Session Information
23 SES 14 B, Policy Innovation
Paper Session
Contribution
The transnational movement of ideas and practices in education is well documented (Junemann, Ball and Santori, 2018). Policy scholarship has addressed the influence of supranational agencies, non-state advocacy networks, edu-businesses and social venture philanthropy on global education policy and practice (Savage et al., 2021). Attention has focused on corporate school reform (charter schools, free schools and academy chains), teacher education and the school curriculum (Ball, 2012; Olmedo, 2013; Hogan 2016; Rowe, 2023). In contrast, the mediation of transnational professional learning networks is under-researched.

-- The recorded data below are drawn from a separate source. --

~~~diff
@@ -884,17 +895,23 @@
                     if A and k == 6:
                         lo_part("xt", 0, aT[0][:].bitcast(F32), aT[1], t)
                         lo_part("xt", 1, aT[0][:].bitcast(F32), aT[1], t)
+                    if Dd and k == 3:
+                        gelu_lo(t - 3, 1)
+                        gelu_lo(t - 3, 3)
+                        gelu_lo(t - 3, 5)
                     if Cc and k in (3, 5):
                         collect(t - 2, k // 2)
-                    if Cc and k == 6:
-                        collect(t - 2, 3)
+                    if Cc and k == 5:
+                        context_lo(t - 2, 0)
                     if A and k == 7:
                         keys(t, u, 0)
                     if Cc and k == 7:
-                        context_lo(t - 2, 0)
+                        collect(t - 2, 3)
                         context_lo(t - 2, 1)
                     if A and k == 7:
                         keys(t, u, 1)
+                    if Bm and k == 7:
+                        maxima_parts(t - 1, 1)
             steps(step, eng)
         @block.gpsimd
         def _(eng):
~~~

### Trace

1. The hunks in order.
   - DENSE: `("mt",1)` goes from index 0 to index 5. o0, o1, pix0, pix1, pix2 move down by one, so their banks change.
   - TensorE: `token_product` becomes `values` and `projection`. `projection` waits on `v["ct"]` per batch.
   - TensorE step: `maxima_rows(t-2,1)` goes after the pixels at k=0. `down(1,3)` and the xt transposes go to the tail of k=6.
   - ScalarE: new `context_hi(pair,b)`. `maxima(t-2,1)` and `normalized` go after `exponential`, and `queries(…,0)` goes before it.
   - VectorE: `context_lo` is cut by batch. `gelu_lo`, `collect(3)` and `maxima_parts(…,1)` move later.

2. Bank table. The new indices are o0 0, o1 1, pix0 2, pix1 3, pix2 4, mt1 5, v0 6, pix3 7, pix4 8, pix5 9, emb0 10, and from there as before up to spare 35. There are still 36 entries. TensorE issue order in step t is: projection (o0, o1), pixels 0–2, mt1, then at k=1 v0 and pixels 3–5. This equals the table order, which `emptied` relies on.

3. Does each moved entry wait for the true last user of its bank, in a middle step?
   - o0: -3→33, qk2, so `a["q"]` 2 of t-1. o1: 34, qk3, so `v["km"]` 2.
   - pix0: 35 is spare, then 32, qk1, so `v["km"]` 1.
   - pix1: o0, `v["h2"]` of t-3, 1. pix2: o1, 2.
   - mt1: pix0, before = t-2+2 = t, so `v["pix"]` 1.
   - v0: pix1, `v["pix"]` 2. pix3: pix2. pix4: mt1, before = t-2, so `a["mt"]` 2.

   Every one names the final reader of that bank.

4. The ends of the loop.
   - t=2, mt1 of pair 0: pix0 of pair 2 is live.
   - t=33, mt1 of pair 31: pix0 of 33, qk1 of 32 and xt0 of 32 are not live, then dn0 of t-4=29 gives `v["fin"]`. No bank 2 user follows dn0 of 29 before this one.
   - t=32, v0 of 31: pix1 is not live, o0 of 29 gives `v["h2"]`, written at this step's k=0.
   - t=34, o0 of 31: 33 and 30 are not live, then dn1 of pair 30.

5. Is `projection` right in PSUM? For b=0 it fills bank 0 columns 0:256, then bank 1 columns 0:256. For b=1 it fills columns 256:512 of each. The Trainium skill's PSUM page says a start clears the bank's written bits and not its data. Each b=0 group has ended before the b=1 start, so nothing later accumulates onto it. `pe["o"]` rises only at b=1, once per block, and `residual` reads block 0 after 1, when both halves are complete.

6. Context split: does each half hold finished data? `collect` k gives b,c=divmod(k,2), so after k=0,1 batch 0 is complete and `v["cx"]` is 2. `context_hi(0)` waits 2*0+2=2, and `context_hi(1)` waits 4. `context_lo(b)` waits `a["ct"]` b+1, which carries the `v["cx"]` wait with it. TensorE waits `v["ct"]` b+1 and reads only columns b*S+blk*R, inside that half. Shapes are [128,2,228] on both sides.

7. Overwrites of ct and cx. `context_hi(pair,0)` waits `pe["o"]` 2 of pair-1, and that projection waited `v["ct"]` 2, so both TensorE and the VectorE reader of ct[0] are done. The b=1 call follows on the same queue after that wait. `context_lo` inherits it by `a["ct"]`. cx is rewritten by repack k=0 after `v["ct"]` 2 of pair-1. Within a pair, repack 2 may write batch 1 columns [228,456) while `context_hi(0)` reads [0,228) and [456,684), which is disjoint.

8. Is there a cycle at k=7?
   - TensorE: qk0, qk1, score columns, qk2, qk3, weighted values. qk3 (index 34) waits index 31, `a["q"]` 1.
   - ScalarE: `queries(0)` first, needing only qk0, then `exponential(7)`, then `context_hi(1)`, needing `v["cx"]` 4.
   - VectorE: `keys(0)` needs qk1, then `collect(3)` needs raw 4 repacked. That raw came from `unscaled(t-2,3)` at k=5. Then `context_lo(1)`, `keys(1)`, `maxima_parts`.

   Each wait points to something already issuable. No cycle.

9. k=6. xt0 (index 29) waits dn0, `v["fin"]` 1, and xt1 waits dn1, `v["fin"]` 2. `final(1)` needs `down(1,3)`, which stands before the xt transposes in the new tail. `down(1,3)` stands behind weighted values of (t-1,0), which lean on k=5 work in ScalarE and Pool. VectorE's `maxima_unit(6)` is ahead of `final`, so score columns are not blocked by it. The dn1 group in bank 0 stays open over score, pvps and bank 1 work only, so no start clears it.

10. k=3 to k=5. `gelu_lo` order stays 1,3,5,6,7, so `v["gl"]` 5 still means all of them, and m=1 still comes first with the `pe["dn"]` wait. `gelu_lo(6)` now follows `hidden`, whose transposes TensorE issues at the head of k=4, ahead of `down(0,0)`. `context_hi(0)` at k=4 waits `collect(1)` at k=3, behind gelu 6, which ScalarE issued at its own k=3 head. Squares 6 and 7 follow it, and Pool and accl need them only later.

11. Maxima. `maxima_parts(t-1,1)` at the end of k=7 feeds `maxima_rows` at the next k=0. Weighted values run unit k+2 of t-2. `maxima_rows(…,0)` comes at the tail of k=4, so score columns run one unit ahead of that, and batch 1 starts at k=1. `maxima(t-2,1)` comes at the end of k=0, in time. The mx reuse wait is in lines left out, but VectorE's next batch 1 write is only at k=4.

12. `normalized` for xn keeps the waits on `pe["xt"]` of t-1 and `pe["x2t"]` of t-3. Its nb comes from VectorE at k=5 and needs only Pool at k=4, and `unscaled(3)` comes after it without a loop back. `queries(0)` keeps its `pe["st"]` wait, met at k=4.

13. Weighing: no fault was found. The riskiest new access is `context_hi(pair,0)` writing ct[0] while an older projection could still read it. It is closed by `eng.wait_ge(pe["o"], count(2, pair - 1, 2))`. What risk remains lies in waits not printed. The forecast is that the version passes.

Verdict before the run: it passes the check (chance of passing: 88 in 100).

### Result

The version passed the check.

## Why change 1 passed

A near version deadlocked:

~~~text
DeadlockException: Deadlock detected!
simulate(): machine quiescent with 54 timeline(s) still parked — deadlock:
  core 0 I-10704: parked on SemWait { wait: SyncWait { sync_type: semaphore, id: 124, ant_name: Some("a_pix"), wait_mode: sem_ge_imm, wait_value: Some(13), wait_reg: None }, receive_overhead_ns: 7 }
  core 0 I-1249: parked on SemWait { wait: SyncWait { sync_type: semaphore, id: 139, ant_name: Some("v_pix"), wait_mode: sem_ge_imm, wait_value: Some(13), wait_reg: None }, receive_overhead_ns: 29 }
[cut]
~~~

This presentation uses the tools of network ethnography to follow a professional learning network that markets the ‘laboratory school’ (Dewey, 1907) as a traded support service for schools. The aim of the study is to trace, position and better understand how the lab school concept is disembedded, ‘re-contextualised’ (Schweisfurth and Elliot, 2019) and re-embedded in diverse settings in an emerging global market for school improvement services. The research extends earlier work on cross-national attraction (Clapham and Vickers, 2018), outsourcing (Sperka, 2020) and the commercialisation of education services (Hogan and Thompson, 2017, Lingard et al., 2017).
The research is guided by the following questions: What motivates network entry, maintenance and departure (intentions)? How are knowledge and practices mobilised within the network? And relatedly, what knowledge and practices are displaced or extended by lab school networking activity?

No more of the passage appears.